Research output: Contribution to journalArticlepeer-review

28 Scopus citations

Abstract

Lead (Pb) is a well-known toxicant, especially for the developing nervous system, albeit the mechanism is largely unknown. In this study, we use time series RNA-seq to conduct a genome-wide survey of the transcriptome response of human embryonic stem cell-derived neural progenitor cells to lead treatment. Using a dynamic time warping algorithm coupled with statistical tests, we find that lead can either accelerate or decelerate the expression of specific genes during the time series. We further show that lead disrupts a neuron- and brain-specific splicing factor NOVA1 regulated splicing network. Using lead induced transcriptome change signatures, we predict several known and novel disease risks under lead exposure.
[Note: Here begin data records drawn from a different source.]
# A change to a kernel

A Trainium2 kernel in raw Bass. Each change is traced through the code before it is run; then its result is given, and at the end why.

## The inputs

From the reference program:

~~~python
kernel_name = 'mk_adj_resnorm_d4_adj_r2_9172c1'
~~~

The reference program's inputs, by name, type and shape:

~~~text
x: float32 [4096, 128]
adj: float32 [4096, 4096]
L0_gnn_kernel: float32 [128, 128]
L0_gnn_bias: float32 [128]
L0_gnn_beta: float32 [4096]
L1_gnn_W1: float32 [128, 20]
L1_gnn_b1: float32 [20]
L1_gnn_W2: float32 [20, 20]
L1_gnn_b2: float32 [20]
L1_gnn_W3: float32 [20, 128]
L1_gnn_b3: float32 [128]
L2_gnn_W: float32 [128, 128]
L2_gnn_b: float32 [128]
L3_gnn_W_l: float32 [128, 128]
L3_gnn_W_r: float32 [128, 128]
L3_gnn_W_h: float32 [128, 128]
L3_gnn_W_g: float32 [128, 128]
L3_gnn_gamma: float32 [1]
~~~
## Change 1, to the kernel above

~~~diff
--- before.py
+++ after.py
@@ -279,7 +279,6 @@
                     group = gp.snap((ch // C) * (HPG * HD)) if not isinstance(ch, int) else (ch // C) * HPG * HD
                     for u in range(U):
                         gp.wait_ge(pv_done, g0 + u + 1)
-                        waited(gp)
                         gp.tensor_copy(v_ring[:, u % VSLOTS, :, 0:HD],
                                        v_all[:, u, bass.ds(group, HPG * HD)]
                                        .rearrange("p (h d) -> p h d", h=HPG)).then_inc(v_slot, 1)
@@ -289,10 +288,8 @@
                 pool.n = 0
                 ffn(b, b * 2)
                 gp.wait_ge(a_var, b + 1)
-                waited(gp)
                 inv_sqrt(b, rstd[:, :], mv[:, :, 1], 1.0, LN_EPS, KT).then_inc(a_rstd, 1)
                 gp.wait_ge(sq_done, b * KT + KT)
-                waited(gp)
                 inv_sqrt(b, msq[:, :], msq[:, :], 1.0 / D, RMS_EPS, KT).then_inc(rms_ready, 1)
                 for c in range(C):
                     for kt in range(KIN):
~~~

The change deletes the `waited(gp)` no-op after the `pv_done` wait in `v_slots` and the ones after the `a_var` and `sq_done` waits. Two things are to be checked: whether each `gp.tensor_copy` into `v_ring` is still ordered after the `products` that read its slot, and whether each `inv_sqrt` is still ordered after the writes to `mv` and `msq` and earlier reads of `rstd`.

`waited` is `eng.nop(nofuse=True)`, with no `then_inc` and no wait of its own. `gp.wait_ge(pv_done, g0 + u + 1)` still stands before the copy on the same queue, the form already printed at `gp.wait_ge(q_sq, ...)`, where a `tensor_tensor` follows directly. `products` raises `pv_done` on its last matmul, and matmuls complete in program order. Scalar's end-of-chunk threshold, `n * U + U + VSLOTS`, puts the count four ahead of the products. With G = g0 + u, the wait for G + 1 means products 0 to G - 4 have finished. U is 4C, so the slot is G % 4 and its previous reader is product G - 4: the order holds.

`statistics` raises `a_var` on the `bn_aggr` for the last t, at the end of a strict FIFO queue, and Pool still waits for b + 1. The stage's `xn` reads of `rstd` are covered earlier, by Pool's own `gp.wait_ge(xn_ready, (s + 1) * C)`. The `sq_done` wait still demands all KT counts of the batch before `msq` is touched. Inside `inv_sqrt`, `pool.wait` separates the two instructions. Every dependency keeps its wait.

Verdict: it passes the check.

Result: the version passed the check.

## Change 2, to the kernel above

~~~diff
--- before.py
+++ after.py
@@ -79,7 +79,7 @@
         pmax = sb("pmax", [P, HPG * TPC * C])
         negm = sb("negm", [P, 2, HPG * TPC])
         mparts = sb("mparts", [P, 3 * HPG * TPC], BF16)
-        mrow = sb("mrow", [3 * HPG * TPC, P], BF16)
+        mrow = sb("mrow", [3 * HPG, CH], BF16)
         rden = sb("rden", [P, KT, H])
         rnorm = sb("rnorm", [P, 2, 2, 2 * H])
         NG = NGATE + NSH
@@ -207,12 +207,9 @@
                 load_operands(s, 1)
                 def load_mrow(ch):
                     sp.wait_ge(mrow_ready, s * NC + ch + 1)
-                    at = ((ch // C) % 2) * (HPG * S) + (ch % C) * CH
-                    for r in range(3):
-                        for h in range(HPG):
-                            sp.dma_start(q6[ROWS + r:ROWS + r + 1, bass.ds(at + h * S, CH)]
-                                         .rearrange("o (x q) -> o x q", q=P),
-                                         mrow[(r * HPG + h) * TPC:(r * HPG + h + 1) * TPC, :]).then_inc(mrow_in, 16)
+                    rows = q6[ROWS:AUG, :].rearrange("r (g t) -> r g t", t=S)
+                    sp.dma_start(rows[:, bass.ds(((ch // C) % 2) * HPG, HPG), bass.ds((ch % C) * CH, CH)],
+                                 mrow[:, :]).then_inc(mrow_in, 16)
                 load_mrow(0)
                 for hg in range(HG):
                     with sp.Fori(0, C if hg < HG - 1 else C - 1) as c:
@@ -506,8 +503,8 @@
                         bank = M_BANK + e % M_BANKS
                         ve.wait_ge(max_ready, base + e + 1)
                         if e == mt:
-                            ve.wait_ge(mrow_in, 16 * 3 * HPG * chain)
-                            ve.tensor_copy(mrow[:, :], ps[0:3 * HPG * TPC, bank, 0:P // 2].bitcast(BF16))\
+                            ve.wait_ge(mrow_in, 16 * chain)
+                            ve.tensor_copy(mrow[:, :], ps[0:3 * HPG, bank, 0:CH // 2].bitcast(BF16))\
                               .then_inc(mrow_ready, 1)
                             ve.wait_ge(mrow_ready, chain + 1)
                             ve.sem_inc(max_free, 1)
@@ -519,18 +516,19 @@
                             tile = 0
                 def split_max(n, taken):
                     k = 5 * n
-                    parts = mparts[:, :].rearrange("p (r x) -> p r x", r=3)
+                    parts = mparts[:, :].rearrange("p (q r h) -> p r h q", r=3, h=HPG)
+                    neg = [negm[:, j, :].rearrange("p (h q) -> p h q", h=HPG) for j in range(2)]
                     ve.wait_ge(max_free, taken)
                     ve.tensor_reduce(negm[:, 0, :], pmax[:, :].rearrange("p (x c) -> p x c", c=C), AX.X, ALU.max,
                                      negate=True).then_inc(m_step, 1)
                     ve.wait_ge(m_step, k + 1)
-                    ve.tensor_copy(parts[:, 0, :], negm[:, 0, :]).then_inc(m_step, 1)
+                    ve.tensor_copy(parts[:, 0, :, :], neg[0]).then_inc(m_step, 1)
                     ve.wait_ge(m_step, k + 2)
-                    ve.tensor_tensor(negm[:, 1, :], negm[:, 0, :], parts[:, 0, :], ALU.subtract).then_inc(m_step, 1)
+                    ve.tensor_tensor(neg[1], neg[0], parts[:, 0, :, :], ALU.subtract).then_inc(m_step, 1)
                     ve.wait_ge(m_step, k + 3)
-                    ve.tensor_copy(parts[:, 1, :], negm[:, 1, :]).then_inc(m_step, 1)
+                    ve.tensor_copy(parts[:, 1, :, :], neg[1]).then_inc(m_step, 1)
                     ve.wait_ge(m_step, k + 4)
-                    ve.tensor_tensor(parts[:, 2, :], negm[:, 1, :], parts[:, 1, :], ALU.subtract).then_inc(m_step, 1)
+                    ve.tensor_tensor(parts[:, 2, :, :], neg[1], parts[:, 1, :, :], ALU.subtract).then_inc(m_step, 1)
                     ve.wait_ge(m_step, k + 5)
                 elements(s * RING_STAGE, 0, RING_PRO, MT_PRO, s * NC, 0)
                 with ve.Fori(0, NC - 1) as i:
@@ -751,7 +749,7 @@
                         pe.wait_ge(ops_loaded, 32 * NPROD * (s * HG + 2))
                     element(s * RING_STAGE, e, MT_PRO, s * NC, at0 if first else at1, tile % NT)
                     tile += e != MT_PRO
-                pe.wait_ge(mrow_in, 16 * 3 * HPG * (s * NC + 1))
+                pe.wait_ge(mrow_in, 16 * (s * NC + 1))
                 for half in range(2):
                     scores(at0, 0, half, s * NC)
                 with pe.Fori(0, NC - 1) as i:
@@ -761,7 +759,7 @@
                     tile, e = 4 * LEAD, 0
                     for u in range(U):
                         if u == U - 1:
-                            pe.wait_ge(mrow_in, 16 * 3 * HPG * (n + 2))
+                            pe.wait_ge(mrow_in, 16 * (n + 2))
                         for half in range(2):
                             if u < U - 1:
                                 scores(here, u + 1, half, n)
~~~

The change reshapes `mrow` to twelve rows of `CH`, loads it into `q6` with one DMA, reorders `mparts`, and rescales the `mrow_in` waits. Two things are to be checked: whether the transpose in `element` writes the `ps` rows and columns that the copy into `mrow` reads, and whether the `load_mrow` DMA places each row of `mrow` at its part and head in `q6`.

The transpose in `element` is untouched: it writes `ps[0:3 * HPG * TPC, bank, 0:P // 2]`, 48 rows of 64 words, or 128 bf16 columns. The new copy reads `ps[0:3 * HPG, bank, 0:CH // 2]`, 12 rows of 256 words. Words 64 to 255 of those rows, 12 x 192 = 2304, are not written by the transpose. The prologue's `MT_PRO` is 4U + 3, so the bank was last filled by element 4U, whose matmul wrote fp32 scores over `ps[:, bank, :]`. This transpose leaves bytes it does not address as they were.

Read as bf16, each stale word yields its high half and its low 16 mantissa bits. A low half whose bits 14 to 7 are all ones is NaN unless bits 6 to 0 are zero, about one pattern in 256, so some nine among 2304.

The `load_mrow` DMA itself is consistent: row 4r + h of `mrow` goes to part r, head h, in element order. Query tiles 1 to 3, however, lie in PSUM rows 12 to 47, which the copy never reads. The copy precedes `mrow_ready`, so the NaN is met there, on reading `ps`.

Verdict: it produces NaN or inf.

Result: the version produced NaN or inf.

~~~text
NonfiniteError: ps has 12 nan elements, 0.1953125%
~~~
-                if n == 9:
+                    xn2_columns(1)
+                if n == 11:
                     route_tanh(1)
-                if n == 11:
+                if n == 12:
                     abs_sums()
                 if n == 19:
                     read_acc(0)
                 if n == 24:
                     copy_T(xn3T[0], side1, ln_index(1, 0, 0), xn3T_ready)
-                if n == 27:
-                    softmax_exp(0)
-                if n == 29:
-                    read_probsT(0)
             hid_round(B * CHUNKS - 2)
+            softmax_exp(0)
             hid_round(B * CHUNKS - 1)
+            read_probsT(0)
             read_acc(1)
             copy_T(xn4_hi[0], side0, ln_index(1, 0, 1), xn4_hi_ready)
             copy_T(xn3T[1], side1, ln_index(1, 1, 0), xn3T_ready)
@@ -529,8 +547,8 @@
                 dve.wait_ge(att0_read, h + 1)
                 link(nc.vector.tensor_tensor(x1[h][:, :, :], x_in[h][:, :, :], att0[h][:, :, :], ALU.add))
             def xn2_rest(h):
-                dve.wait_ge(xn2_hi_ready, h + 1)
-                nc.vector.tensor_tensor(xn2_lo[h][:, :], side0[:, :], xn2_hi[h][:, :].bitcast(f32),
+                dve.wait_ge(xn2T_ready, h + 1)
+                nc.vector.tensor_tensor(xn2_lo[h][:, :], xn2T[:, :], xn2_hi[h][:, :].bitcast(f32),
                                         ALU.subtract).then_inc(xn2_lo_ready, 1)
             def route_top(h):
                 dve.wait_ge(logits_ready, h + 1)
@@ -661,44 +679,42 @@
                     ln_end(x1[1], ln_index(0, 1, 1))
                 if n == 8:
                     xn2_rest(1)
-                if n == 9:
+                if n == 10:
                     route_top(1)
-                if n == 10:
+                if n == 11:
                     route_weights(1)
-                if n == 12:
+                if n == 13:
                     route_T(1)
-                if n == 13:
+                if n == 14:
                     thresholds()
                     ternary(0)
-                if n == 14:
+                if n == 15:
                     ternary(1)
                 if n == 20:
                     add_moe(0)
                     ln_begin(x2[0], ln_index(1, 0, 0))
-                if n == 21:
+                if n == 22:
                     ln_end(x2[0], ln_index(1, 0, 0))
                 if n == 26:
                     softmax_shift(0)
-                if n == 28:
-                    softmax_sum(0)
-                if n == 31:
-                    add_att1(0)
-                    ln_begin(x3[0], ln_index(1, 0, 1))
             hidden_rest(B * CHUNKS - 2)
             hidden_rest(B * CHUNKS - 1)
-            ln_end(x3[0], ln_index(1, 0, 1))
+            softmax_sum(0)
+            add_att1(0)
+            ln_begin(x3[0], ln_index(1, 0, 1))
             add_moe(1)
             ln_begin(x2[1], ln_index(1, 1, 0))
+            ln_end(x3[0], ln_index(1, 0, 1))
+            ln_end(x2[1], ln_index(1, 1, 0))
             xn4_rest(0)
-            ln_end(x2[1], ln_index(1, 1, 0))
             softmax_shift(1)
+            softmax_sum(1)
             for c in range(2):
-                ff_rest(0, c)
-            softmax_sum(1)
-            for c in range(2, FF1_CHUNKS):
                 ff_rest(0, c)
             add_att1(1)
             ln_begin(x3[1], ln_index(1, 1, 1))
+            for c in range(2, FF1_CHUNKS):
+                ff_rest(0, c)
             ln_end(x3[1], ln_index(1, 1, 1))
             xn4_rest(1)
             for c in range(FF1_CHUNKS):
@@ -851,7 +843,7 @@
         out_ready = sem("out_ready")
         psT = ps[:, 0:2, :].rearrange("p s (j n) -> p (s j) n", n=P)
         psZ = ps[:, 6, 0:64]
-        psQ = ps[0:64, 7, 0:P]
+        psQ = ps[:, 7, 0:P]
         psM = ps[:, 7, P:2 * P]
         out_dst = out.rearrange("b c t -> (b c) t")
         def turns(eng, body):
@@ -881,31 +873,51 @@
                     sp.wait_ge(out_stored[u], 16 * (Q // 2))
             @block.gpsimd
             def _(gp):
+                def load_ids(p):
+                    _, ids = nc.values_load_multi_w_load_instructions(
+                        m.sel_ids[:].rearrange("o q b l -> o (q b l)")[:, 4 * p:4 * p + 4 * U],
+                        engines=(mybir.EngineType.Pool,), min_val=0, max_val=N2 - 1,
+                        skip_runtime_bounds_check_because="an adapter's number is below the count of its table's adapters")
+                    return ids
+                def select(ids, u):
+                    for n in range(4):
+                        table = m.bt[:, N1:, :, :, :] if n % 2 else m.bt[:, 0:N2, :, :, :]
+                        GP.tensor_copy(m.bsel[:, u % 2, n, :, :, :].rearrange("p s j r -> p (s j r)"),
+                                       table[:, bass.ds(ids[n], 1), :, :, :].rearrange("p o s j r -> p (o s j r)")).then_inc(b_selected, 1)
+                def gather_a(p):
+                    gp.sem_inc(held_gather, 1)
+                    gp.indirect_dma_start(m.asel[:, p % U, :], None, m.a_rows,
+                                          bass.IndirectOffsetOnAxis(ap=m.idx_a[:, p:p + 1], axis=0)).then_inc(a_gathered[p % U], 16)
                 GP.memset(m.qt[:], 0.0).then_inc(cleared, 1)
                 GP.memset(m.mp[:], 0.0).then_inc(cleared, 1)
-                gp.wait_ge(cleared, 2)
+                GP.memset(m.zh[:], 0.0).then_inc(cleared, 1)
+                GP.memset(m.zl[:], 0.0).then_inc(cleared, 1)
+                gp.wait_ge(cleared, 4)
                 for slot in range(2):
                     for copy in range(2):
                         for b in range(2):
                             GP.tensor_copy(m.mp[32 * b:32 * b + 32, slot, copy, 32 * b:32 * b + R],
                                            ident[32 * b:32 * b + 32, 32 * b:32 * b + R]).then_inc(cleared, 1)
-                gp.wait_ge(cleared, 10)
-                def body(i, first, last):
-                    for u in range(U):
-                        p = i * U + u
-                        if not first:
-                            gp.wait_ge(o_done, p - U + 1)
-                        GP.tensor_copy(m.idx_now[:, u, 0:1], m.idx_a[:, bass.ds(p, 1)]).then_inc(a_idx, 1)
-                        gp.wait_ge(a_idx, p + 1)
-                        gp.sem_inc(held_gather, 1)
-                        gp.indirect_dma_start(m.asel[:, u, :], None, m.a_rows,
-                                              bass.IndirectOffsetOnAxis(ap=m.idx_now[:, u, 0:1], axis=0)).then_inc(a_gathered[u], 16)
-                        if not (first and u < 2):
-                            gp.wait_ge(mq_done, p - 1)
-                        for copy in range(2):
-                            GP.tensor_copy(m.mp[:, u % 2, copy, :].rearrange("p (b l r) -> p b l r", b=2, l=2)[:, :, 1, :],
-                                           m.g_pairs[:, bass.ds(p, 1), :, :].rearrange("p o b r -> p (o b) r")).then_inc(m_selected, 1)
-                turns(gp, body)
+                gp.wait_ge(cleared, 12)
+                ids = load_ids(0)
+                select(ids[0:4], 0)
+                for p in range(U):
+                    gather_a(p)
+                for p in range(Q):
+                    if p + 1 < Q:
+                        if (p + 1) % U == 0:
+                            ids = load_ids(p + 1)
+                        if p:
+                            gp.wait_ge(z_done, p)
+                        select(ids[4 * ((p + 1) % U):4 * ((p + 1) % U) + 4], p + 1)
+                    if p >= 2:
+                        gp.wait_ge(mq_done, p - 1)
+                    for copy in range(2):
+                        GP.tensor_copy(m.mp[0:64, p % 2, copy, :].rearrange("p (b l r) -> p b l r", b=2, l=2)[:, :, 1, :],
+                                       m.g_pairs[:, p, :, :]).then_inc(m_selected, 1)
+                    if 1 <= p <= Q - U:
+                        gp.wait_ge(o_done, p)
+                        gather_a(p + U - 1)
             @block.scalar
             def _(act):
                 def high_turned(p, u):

The findings in this study will allow a better understanding of the mechanism of lead toxicity, facilitate the development of diagnostic biomarkers and treatment for lead exposure, and comprise a highly valuable resource for environmental toxicology. Our study also demonstrates that a human (embryonic stem) cell-derived system can be used for studying the mechanism of toxicants, which can be useful for drug or compound toxicity screens and safety assessment.
Original languageEnglish
Pages (from-to)251-265
Number of pages15
JournalToxicological Sciences
Volume159
Issue number1
DOIs
StatePublished - Jan 1 2017

UN SDGs

This output contributes to the following UN Sustainable Development Goals (SDGs)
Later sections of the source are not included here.